*** DATA EXCERPTS ***

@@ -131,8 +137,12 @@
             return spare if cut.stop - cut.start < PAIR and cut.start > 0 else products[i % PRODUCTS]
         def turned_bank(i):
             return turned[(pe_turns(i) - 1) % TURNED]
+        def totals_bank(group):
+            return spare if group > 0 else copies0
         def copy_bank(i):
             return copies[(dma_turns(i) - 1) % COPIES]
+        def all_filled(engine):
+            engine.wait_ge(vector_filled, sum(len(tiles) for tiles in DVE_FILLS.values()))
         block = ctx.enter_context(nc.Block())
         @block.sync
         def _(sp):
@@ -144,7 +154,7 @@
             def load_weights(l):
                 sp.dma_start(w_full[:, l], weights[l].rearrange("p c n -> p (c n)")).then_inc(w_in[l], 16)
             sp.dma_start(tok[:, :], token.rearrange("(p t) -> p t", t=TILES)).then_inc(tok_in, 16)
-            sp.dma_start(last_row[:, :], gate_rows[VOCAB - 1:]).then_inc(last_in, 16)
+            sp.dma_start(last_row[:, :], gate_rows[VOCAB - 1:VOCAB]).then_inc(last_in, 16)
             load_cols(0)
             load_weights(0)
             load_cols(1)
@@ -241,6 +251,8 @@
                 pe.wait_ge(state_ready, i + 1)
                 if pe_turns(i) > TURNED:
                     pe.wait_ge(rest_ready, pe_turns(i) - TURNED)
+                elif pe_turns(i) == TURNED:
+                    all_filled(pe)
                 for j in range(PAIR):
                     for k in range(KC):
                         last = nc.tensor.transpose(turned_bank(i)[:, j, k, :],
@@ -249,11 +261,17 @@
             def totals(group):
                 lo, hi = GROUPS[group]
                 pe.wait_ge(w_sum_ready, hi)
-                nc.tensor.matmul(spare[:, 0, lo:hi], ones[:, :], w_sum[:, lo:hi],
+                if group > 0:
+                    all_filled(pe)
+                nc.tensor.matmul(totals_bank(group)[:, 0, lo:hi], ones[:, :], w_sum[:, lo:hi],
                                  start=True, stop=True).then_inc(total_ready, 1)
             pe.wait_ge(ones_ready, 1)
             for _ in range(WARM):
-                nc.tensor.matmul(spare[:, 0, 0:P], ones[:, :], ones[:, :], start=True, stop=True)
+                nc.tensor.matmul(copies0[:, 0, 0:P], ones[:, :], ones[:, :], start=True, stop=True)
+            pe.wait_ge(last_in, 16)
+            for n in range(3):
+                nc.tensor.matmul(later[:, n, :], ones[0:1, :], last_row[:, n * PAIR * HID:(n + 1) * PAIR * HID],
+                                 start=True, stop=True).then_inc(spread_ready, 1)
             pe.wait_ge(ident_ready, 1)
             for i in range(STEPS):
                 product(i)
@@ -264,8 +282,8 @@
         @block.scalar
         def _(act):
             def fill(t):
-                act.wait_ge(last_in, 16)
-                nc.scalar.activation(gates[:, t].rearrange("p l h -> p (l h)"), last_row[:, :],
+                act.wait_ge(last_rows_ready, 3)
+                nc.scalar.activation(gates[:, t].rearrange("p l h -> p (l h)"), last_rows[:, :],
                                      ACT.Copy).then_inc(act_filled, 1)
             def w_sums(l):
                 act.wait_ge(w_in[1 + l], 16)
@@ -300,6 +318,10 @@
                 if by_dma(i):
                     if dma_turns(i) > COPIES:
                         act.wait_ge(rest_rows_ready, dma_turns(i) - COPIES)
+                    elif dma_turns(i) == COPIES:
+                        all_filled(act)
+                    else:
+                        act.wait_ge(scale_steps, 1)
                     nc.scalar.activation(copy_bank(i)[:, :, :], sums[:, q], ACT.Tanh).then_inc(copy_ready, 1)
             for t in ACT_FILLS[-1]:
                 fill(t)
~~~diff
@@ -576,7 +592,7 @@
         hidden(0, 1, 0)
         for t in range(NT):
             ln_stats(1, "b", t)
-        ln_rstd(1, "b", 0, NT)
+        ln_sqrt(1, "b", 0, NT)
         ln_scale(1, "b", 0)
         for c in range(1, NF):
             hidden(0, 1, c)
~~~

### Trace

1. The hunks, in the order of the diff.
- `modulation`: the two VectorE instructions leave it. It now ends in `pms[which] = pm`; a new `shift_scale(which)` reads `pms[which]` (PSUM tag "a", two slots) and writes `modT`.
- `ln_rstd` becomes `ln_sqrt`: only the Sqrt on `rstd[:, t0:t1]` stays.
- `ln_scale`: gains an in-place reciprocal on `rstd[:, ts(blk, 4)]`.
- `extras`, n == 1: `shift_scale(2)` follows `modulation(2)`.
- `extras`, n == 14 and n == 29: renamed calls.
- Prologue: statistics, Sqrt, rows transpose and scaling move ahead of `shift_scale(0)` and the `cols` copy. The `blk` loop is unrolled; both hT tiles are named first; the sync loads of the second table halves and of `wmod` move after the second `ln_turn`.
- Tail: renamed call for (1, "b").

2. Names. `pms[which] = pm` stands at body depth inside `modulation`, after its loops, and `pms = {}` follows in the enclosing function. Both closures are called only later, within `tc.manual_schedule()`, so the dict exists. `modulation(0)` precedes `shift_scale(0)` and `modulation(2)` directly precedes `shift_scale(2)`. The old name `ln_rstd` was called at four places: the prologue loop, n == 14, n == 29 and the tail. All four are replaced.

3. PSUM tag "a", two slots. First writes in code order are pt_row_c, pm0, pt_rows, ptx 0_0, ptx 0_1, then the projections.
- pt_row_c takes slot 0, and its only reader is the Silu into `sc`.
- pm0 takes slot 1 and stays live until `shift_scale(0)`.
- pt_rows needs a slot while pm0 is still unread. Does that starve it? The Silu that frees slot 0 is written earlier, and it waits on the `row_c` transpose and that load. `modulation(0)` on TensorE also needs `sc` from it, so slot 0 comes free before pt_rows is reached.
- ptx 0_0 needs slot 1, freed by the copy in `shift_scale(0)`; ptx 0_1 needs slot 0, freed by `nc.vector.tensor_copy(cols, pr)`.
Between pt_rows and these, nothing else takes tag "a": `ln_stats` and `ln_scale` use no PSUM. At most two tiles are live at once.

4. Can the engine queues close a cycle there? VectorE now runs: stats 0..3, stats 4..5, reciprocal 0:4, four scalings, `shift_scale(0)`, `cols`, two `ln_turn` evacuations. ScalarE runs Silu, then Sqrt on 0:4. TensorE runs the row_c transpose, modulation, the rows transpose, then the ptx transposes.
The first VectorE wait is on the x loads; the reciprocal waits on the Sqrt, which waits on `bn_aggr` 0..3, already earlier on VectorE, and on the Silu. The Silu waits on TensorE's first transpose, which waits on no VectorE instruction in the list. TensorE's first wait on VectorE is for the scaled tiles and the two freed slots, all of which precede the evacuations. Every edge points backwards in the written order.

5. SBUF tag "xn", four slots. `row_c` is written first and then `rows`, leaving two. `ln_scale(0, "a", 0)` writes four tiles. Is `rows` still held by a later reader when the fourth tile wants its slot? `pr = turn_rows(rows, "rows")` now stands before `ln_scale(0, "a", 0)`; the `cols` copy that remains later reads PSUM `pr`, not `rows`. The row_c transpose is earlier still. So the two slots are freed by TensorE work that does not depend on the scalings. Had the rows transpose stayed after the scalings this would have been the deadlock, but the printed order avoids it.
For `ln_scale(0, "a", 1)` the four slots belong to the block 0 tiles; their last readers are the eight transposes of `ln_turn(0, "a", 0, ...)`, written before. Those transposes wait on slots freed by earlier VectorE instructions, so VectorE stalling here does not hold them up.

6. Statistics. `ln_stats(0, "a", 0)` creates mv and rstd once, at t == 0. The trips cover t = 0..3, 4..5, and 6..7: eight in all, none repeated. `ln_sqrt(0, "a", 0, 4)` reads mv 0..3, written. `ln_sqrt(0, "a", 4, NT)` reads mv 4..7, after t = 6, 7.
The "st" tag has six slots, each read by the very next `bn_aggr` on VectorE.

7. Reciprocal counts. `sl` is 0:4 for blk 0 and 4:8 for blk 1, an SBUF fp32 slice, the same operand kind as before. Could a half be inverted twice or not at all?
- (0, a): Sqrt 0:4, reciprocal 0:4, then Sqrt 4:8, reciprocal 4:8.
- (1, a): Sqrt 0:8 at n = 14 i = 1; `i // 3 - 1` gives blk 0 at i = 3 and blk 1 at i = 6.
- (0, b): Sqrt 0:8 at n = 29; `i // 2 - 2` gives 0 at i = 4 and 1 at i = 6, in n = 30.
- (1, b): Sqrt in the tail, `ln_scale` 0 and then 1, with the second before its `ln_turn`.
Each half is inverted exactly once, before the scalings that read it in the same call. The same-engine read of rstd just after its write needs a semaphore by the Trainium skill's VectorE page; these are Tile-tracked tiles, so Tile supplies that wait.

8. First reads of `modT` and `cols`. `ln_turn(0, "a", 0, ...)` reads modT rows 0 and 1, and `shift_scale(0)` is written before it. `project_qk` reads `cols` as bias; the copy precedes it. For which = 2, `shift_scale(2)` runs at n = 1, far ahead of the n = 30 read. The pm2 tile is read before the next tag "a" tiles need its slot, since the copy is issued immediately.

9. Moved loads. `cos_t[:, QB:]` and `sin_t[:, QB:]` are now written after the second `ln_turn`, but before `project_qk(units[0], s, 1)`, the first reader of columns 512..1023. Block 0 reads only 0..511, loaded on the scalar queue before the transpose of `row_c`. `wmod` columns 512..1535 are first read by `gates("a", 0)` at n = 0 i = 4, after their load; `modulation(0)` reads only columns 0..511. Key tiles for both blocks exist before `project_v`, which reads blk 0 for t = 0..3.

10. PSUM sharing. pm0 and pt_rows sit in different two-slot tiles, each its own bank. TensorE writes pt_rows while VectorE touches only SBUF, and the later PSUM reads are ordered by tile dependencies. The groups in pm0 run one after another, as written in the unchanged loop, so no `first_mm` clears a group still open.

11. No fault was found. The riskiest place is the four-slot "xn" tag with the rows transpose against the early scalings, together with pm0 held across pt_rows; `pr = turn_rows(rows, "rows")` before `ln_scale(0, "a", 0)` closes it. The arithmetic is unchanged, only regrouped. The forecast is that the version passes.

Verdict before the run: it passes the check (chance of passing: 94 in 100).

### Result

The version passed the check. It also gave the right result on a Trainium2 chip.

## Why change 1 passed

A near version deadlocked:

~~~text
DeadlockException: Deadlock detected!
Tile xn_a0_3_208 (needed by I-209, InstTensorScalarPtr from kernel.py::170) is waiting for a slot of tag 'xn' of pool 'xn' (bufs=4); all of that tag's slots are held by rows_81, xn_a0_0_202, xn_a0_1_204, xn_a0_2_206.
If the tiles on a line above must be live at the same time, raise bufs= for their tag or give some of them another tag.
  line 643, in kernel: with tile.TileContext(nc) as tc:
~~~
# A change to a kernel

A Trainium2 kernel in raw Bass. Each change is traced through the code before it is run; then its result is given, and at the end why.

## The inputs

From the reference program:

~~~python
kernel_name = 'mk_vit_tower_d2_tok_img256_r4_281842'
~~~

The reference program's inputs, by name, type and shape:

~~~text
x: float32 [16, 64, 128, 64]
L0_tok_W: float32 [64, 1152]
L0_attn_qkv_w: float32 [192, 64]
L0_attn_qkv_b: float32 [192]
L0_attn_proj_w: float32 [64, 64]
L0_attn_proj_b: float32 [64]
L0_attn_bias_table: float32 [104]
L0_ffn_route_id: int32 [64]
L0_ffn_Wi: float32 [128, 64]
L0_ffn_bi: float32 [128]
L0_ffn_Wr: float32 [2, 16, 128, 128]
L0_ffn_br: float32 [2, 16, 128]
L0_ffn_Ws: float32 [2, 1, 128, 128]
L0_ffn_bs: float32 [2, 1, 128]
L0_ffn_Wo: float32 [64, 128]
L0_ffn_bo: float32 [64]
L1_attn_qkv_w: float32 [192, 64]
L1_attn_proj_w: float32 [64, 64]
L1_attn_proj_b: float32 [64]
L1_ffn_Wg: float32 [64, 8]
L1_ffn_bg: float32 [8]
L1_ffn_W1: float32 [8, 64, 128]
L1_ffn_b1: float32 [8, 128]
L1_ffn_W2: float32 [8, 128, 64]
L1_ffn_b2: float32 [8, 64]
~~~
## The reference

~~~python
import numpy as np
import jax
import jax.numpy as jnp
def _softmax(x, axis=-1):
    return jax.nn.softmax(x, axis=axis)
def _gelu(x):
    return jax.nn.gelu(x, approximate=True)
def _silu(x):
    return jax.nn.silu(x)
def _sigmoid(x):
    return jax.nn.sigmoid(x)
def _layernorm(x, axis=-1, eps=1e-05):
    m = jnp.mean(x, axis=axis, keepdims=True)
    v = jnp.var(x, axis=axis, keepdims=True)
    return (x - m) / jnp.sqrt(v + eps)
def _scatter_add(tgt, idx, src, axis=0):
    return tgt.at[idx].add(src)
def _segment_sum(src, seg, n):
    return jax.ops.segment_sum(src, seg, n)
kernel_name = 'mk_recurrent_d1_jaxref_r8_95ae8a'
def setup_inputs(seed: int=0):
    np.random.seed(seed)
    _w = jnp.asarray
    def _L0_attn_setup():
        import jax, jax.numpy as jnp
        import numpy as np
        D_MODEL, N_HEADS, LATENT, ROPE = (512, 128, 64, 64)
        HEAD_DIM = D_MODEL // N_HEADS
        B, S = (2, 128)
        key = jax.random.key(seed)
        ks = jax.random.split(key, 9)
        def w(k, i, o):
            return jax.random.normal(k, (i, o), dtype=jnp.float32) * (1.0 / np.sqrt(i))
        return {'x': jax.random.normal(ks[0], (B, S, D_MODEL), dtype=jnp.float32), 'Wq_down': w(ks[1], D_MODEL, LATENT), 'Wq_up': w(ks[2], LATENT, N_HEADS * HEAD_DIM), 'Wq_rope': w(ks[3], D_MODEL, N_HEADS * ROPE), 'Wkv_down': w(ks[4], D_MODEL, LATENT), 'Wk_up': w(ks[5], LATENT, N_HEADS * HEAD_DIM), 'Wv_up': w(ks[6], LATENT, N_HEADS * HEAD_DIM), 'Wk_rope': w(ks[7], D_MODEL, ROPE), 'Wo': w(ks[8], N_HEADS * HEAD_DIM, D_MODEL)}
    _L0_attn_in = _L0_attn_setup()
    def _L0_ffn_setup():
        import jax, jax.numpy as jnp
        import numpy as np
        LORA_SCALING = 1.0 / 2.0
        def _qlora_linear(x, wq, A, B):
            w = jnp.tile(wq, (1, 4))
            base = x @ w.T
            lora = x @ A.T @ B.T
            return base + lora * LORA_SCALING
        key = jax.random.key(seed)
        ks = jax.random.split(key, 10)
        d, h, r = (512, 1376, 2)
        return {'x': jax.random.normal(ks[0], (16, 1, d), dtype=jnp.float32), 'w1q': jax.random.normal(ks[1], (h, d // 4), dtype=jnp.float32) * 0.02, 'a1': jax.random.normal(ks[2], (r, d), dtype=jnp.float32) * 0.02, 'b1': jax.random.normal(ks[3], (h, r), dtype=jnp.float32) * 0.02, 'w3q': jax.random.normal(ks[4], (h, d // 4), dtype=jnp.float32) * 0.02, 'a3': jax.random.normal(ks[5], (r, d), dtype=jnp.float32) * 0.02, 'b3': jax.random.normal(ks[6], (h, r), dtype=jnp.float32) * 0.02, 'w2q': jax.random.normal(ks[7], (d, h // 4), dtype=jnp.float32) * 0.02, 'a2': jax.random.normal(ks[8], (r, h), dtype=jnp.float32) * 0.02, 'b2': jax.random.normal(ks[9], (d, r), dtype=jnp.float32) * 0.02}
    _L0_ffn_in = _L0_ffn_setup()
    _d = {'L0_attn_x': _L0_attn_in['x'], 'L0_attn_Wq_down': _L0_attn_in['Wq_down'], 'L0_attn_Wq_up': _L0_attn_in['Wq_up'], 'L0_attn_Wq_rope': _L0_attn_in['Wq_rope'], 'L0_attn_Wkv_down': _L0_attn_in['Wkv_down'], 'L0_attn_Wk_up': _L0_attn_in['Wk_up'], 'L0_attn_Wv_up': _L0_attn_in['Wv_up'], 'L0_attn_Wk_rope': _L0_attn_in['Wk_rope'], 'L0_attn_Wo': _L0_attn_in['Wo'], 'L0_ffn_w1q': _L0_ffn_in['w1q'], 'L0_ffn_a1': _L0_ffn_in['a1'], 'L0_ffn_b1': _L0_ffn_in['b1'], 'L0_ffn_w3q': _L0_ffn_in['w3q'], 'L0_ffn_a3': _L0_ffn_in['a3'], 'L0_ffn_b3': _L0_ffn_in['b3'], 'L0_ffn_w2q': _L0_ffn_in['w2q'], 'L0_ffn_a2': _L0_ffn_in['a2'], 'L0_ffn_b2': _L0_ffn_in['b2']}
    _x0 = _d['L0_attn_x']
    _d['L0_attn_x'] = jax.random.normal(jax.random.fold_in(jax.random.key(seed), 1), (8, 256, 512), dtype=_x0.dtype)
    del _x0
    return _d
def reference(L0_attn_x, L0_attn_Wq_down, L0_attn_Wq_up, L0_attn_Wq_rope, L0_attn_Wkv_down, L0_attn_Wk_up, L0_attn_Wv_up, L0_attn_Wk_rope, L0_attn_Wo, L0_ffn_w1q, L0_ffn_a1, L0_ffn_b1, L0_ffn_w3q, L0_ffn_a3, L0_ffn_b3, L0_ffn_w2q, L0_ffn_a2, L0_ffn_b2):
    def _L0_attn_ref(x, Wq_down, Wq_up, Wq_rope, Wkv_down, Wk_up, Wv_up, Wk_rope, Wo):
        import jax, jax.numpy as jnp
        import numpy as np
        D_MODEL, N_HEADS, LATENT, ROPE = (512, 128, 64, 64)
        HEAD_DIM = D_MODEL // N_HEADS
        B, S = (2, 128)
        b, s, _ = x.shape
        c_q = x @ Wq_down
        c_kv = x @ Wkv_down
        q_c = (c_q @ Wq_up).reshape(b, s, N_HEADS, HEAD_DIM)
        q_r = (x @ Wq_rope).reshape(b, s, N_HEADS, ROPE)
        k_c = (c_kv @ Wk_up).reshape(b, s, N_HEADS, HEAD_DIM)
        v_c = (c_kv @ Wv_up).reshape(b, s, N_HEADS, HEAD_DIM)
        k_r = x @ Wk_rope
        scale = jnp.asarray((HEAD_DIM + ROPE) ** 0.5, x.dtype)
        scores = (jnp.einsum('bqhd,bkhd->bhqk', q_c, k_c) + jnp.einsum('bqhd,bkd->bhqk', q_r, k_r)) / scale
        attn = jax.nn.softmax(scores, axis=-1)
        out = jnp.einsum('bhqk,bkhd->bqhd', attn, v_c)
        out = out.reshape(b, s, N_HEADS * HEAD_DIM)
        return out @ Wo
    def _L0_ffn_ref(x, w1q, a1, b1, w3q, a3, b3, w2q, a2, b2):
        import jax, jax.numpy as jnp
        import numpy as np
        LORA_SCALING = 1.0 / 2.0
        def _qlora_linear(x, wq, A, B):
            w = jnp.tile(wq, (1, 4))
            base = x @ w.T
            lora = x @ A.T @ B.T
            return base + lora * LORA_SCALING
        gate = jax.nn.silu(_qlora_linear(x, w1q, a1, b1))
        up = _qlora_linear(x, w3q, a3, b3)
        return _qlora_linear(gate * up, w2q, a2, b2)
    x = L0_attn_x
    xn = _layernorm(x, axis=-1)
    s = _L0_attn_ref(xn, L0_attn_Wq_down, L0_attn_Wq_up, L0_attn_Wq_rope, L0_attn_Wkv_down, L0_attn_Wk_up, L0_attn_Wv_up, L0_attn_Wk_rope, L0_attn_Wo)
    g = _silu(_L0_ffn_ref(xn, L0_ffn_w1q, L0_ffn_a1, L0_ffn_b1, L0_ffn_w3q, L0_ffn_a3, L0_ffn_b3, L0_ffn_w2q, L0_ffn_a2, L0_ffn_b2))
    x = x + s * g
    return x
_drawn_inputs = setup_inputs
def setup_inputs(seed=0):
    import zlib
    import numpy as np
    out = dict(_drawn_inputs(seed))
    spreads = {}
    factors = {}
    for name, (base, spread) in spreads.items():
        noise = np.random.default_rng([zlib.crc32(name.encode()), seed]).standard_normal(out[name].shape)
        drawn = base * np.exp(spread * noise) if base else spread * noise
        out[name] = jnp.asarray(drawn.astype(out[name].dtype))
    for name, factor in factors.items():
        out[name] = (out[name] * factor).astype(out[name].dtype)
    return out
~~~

*** End of DATA EXCERPTS ***

* ABOUT THIS TASK
Your answer should be each line from the preceding material in which the word "renamed" occurs.

* ANSWER TO THIS PROBLEM
- `extras`, n == 14 and n == 29: renamed calls.
- Tail: renamed call for (1, "b").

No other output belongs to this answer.